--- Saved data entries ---
══════════════════════════════

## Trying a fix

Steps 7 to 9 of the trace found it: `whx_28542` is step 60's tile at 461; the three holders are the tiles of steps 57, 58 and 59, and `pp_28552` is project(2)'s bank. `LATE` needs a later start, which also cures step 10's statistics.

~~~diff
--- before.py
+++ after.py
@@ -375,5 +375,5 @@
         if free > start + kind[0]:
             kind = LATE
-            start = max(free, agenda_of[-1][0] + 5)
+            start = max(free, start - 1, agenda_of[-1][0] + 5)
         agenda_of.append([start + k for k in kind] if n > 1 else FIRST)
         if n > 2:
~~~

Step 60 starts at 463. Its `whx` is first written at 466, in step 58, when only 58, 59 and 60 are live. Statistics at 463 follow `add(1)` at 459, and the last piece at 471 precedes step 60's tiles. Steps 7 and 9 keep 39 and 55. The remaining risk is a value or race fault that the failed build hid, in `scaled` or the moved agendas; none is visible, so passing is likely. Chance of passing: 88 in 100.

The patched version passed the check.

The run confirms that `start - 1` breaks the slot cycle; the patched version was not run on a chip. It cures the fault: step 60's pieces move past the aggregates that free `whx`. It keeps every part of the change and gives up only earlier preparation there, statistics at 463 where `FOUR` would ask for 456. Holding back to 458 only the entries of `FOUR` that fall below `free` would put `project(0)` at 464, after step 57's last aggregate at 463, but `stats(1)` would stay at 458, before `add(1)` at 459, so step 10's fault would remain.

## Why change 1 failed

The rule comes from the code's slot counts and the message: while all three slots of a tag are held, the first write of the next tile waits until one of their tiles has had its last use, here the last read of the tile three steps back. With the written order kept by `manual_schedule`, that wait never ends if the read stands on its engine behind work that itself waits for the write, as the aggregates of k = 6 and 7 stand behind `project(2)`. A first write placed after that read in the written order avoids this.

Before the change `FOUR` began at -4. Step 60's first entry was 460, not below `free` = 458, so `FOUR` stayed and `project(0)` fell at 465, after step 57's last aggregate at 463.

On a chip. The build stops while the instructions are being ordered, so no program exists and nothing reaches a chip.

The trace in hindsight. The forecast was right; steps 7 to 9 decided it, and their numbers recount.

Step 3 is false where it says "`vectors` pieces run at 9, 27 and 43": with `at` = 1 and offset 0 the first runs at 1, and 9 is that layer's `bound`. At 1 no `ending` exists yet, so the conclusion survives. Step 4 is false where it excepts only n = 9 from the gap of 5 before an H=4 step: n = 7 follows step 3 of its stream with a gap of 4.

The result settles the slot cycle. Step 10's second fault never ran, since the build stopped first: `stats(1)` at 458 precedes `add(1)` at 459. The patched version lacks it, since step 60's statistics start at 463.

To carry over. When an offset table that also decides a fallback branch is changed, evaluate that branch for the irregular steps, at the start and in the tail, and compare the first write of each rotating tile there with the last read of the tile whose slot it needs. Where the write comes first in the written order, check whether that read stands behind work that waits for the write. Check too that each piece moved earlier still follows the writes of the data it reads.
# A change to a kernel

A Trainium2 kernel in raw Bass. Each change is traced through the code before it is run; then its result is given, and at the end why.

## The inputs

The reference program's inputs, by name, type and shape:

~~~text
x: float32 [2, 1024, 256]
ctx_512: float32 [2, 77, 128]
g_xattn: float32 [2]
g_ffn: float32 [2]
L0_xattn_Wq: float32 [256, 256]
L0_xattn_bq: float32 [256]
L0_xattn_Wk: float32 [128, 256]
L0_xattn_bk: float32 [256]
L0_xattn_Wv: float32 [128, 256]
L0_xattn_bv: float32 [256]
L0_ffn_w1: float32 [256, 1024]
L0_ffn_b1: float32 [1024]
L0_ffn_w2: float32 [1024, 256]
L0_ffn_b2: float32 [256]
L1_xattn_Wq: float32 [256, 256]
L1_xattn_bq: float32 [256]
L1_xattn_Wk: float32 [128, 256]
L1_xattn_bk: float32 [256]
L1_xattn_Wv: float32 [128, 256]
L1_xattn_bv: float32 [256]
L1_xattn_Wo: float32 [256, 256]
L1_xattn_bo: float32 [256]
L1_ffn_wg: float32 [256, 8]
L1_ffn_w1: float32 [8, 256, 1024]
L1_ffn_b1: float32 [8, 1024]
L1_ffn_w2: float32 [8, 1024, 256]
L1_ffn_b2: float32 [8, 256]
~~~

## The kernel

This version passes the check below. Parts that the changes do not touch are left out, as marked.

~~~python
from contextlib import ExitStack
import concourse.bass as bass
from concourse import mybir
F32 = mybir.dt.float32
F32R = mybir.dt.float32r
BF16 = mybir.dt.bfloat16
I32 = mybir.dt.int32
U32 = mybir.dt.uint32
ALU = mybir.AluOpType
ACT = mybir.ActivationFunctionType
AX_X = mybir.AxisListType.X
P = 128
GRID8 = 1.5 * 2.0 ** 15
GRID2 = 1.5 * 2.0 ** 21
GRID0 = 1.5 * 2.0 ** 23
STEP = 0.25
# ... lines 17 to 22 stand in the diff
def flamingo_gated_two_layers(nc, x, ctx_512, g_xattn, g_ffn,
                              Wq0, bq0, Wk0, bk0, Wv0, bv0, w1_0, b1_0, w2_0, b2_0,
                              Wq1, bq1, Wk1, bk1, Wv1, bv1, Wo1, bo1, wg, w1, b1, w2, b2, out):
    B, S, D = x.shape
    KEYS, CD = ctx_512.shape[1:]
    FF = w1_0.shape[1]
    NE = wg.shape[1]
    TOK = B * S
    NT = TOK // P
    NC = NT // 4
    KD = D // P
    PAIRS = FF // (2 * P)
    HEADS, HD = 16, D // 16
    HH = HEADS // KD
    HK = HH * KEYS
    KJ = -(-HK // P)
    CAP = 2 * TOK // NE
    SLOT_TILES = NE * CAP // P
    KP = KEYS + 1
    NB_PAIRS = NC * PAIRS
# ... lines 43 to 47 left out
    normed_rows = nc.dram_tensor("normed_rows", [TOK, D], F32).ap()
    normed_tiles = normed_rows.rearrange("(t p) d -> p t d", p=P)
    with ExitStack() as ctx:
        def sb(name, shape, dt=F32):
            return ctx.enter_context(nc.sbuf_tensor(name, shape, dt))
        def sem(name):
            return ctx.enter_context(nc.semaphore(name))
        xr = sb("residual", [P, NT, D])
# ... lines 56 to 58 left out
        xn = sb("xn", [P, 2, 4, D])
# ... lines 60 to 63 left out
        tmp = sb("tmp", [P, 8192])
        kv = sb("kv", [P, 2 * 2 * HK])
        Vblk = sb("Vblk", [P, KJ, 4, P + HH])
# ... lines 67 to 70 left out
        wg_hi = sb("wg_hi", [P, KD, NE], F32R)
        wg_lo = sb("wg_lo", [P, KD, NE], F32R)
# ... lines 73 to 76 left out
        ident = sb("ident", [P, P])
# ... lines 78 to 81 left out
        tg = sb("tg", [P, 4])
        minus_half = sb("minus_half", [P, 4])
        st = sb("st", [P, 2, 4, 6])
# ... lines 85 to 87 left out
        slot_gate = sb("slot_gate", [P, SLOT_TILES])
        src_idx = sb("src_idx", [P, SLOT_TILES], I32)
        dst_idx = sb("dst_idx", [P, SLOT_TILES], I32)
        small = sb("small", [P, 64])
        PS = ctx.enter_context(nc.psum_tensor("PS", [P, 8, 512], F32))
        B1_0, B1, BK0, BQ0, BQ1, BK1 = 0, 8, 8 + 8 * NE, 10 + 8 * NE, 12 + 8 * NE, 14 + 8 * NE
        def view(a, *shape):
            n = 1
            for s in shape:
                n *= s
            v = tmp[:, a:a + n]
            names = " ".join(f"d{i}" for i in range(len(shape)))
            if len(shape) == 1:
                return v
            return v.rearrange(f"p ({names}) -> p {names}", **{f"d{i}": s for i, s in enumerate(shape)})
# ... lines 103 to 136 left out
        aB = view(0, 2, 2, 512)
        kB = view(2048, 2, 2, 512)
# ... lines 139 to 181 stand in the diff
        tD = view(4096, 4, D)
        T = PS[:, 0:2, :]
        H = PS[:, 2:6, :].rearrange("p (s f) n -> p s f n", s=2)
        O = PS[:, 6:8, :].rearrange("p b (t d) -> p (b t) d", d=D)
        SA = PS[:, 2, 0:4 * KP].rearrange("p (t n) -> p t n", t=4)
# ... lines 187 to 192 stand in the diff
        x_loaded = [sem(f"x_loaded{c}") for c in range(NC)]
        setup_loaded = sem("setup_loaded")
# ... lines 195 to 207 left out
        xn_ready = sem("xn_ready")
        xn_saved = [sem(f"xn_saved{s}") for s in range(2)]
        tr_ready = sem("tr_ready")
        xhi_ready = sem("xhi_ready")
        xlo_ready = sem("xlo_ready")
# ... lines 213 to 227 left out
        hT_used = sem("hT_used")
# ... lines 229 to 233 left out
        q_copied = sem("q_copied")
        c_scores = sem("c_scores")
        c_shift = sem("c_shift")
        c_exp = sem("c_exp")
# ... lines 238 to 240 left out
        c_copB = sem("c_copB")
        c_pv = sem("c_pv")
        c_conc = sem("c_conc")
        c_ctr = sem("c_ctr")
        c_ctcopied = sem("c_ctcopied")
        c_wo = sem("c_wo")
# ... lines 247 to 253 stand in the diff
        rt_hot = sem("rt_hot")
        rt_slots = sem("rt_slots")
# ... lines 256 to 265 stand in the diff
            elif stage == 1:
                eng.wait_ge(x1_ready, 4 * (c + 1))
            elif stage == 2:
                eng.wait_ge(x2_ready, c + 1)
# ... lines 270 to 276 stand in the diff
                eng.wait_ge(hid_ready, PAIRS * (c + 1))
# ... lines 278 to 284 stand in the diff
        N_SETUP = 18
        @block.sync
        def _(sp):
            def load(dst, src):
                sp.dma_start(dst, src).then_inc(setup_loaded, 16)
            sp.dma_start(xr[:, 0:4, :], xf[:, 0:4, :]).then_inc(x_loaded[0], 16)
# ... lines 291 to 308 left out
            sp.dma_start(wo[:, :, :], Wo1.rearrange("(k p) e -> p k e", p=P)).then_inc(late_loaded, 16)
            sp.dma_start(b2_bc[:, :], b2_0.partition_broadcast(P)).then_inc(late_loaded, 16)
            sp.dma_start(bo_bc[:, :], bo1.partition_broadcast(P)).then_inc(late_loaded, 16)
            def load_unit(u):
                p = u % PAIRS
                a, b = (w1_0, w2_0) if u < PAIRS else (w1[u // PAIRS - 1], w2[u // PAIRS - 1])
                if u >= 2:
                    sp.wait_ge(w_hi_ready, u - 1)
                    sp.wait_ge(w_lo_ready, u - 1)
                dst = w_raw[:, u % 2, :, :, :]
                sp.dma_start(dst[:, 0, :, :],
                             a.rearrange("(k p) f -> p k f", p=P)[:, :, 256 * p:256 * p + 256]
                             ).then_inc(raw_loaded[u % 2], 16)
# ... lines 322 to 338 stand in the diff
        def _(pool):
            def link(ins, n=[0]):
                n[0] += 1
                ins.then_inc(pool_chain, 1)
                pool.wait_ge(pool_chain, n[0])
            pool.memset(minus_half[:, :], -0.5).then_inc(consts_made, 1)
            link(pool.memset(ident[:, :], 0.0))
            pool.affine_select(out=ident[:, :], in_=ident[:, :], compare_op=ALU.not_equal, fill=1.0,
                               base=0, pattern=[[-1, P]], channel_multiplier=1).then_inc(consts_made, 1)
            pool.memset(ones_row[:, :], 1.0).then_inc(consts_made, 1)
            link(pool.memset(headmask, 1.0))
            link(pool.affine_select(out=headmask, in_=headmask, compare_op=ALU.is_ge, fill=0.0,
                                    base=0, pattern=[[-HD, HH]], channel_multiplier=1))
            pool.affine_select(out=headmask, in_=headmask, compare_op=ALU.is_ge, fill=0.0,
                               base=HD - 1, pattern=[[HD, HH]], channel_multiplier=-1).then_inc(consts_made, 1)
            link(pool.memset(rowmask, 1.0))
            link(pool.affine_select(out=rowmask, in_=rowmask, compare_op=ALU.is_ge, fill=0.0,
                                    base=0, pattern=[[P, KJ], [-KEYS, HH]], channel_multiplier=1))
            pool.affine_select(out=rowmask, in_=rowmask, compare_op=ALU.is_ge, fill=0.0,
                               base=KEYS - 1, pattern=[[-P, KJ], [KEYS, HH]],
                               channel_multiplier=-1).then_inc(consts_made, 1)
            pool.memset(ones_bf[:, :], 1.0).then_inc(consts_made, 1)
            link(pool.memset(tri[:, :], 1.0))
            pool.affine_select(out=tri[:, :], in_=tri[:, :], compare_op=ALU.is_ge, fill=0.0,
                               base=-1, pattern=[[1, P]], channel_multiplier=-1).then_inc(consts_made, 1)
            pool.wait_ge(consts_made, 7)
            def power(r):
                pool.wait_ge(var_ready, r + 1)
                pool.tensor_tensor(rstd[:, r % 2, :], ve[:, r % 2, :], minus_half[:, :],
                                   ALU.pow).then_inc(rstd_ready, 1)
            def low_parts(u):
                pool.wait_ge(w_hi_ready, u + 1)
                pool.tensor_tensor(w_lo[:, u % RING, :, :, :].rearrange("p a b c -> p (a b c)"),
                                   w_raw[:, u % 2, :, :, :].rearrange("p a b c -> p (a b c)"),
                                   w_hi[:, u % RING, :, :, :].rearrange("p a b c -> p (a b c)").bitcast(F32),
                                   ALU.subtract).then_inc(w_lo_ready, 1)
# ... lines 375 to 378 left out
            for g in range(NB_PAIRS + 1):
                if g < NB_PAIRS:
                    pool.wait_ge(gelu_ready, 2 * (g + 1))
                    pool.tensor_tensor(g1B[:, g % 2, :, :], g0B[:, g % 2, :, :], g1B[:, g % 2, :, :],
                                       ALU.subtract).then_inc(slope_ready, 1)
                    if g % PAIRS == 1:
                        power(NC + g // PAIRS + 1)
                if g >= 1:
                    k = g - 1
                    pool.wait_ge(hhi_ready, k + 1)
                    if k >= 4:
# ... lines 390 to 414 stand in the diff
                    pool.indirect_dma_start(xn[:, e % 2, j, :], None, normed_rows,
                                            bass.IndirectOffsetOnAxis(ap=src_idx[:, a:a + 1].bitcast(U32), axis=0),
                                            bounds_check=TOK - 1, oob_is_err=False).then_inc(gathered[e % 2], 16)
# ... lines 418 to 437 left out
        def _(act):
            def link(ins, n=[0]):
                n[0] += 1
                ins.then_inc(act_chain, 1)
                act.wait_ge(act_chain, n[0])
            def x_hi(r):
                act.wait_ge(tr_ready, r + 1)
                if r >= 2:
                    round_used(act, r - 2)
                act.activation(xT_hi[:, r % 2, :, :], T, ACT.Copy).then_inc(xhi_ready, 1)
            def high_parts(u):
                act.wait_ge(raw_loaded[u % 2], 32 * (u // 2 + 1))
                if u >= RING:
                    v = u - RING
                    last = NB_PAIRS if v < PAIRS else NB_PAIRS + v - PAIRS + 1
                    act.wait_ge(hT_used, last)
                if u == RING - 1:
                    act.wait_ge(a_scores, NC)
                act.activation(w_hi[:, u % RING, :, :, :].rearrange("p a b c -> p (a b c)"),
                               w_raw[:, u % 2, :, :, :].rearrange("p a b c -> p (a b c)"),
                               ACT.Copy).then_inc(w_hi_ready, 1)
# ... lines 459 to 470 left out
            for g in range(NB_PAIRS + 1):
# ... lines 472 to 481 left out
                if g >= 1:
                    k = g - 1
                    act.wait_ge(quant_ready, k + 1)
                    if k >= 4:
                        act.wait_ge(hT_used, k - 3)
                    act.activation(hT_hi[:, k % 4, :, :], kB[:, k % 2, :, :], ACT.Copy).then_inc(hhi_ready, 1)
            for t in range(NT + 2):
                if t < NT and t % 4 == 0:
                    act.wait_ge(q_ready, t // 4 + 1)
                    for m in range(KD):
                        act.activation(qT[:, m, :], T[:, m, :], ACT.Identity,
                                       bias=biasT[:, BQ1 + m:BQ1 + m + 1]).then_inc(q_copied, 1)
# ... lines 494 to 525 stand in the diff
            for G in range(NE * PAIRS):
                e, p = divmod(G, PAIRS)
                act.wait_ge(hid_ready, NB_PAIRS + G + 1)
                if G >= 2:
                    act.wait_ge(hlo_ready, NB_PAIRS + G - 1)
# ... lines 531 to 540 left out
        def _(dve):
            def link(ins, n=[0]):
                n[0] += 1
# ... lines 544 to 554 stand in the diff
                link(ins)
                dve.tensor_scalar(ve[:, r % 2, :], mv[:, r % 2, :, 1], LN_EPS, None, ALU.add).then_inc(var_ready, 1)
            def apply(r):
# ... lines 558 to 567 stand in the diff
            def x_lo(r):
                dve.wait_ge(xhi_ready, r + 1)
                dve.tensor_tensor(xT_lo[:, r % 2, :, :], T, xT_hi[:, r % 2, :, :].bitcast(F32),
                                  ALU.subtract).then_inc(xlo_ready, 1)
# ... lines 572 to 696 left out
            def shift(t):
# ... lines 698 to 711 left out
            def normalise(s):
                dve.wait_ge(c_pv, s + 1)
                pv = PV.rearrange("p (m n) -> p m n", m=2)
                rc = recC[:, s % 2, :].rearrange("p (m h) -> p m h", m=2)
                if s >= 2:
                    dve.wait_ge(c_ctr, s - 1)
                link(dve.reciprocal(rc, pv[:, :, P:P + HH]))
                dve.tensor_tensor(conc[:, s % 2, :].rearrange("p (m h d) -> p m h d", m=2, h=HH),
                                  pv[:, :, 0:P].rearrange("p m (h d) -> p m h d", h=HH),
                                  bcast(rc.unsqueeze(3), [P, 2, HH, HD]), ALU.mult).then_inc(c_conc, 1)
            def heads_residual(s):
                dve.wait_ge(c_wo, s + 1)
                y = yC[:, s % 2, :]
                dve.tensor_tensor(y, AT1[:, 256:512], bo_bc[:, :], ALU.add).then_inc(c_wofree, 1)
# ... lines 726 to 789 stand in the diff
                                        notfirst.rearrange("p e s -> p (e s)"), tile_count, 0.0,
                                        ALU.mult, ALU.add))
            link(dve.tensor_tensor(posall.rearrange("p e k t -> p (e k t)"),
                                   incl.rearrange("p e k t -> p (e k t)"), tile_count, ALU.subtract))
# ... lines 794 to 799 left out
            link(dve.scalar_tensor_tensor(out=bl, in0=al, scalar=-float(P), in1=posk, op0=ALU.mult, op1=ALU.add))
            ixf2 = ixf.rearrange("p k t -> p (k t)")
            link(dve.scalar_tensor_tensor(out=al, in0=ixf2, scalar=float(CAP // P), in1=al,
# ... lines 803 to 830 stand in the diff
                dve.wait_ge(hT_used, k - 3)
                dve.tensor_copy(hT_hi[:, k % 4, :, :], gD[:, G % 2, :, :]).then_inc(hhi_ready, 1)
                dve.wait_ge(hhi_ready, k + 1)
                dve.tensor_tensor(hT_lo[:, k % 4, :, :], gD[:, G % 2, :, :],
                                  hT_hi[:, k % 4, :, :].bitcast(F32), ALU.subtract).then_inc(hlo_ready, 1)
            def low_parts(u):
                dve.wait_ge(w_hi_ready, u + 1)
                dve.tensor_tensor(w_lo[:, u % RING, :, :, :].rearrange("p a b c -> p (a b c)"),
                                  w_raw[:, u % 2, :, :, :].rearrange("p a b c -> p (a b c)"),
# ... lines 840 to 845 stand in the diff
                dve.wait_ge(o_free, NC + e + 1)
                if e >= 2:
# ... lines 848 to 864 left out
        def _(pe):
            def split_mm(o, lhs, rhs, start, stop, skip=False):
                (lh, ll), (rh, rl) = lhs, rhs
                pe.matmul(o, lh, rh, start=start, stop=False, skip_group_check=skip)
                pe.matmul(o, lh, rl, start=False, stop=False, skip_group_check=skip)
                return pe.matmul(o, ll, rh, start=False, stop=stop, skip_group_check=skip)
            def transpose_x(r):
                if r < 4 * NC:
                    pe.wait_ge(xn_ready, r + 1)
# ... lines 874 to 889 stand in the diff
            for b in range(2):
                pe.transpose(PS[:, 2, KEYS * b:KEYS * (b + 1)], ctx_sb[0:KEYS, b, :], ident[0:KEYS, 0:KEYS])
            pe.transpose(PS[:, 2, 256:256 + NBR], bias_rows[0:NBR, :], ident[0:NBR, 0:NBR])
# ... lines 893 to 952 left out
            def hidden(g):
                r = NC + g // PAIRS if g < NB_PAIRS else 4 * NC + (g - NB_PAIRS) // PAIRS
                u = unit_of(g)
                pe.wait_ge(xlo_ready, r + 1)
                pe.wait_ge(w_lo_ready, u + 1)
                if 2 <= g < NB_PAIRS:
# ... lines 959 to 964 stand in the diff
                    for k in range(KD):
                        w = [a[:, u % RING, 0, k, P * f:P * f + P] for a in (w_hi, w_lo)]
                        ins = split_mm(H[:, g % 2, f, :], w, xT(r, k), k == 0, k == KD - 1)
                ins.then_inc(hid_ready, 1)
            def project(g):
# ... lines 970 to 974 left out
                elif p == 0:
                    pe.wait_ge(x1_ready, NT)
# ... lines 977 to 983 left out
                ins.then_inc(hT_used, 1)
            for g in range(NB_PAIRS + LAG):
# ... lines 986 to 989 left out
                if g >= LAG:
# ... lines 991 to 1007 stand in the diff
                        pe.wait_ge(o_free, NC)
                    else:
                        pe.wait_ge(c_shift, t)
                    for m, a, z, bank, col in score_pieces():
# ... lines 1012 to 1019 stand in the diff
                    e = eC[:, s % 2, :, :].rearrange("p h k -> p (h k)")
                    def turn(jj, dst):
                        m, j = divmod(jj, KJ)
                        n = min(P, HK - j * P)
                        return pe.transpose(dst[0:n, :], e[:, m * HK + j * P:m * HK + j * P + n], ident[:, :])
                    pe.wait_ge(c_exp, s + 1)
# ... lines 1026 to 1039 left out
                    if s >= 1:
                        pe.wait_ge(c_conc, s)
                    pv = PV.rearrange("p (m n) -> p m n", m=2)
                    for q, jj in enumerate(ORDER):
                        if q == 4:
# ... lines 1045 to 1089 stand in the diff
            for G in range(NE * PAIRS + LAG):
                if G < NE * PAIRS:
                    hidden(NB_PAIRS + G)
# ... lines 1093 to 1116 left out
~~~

══════════════════════════════

Copy the lines above exactly, from the very first through the one containing "## Why change 1 failed", and include no other line.

## Trying a fix

Steps 7 to 9 of the trace found it: `whx_28542` is step 60's tile at 461; the three holders are the tiles of steps 57, 58 and 59, and `pp_28552` is project(2)'s bank. `LATE` needs a later start, which also cures step 10's statistics.

~~~diff
--- before.py
+++ after.py
@@ -375,5 +375,5 @@
         if free > start + kind[0]:
             kind = LATE
-            start = max(free, agenda_of[-1][0] + 5)
+            start = max(free, start - 1, agenda_of[-1][0] + 5)
         agenda_of.append([start + k for k in kind] if n > 1 else FIRST)
         if n > 2:
~~~

Step 60 starts at 463. Its `whx` is first written at 466, in step 58, when only 58, 59 and 60 are live. Statistics at 463 follow `add(1)` at 459, and the last piece at 471 precedes step 60's tiles. Steps 7 and 9 keep 39 and 55. The remaining risk is a value or race fault that the failed build hid, in `scaled` or the moved agendas; none is visible, so passing is likely. Chance of passing: 88 in 100.

The patched version passed the check.

The run confirms that `start - 1` breaks the slot cycle; the patched version was not run on a chip. It cures the fault: step 60's pieces move past the aggregates that free `whx`. It keeps every part of the change and gives up only earlier preparation there, statistics at 463 where `FOUR` would ask for 456. Holding back to 458 only the entries of `FOUR` that fall below `free` would put `project(0)` at 464, after step 57's last aggregate at 463, but `stats(1)` would stay at 458, before `add(1)` at 459, so step 10's fault would remain.

## Why change 1 failed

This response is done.